Speech-to-Text Translation with Phoneme-Augmented CoT: Enhancing Cross-Lingual Transfer in Low-Resource Scenarios
This work addresses the challenge of making speech-to-text translation more accessible across diverse languages, particularly for low-resource scenarios, but it is incremental as it builds on existing multilingual LLM and CoT methods.
The paper tackled the problem of speech-to-text translation in low-resource and zero-resource settings by integrating phoneme representations into a Chain-of-Thought framework, resulting in improved translation quality for low-resource conditions and enabling zero-resource translation, though with a slight impact on high-resource performance.

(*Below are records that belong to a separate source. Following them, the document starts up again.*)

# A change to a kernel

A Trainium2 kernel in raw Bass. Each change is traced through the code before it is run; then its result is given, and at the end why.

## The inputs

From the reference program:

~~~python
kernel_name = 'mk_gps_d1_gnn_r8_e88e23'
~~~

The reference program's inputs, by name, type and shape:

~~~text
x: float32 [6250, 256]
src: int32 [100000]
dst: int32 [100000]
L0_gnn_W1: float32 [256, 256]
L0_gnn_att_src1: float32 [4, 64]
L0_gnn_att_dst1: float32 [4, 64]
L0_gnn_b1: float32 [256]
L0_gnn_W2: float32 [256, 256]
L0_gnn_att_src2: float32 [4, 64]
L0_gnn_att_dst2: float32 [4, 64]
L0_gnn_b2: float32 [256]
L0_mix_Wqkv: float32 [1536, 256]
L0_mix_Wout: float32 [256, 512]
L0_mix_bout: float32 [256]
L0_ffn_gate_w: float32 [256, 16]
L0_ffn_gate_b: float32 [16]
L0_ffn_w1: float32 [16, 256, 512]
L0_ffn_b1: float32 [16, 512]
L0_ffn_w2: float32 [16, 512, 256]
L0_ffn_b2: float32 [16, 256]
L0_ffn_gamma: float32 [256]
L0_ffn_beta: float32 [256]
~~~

We propose a Speech-to-Text Translation (S2TT) approach that integrates phoneme representations into a Chain-of-Thought (CoT) framework to improve translation in low-resource and zero-resource settings. By introducing phoneme recognition as an intermediate step, we enhance cross-lingual transfer, enabling translation even for languages with no labeled speech data. Our system builds on a multilingual LLM, which we extend to process speech and phonemes. Training follows a curriculum learning strategy that progressively introduces more complex tasks. Experiments on multilingual S2TT benchmarks show that phoneme-augmented CoT improves translation quality in low-resource conditions and enables zero-resource translation, while slightly impacting high-resource performance. Despite this trade-off, our findings demonstrate that phoneme-based CoT is a promising step toward making S2TT more accessible across diverse languages.